Pentafluoroiodosylbenzene (C6F5IO) selectively oxidizes Pd−C bonds of a series of
cyclopalladated 2-(alkylthio)azobenzene complexes. The kinetics of oxygen atom insertion
into the Pd−C bond of one representative compound has been studied in detail to understand
the mechanism of this reaction. At 20 °C Pd−C bond oxidation takes place smoothly in
acetonitrile at a rate of 0.08 M-1 s-1, whereas this reaction does not proceed in solvents
such as dichloromethane and chloroform. The ΔH
⧧ and ΔS
⧧ values for this reaction are 55.5
± 3.5 kJ/mol and −75.7 ± 11.5 eu, respectively. Among other oxidants, hydroperoxy radical
(for example, t-BuOO•) is found to be extremely efficient, whereas the highly electrophilic
oxoiron(IV) porphyrin cation radical (oxene) is incapable of oxidizing the Pd−C bond. Oxene,
however, selectively oxidizes the thioether functionality. These observations suggest that
nucleophilic attack of the oxidant molecule on palladium(II) could be the most crucial step
prior to Pd−C bond oxidation.
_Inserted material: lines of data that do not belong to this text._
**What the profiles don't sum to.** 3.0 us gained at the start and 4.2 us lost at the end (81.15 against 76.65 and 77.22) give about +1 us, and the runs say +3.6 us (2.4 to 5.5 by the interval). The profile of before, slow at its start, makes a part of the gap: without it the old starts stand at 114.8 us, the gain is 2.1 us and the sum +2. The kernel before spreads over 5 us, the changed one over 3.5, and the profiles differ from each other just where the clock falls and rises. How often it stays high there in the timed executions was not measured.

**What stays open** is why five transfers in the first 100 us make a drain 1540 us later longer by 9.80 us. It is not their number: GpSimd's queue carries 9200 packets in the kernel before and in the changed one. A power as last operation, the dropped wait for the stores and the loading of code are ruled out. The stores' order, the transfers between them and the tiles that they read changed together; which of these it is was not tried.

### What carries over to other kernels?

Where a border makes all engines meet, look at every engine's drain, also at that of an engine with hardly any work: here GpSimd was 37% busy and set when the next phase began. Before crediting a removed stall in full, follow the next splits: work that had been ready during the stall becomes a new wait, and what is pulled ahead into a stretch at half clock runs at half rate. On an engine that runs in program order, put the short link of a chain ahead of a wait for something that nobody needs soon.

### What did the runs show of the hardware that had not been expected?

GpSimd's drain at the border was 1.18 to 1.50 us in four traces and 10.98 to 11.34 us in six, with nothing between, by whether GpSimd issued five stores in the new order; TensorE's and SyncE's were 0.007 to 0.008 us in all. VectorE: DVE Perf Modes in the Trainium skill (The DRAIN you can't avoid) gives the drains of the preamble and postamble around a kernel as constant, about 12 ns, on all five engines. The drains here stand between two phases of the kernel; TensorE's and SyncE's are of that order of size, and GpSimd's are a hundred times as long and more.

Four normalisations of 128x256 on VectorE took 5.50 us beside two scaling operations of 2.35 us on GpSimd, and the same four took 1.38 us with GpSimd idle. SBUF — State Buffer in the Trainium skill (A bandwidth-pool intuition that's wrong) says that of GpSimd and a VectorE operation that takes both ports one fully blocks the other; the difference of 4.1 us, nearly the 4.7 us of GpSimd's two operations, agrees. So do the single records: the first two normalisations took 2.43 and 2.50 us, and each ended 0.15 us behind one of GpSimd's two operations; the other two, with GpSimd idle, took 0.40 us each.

A large negative value of ΔS
⧧ supports an associative
mechanism, and a smooth reaction in polar solvent supports a polar intermediate structure.
Hydroperoxides, in the presence of a catalytic amount of iron(III) porphyrin chloride,
selectively oxidizes the Pd−C bond. This observation, coupled with the fact that oxene oxidizes
the thioether functionality, indicates that oxene may not be the major reactive intermediate
in hydroperoxide oxidations. On the basis of these experimental results, we have attempted
to draw a plausible mechanism of Pd−C bond oxidation.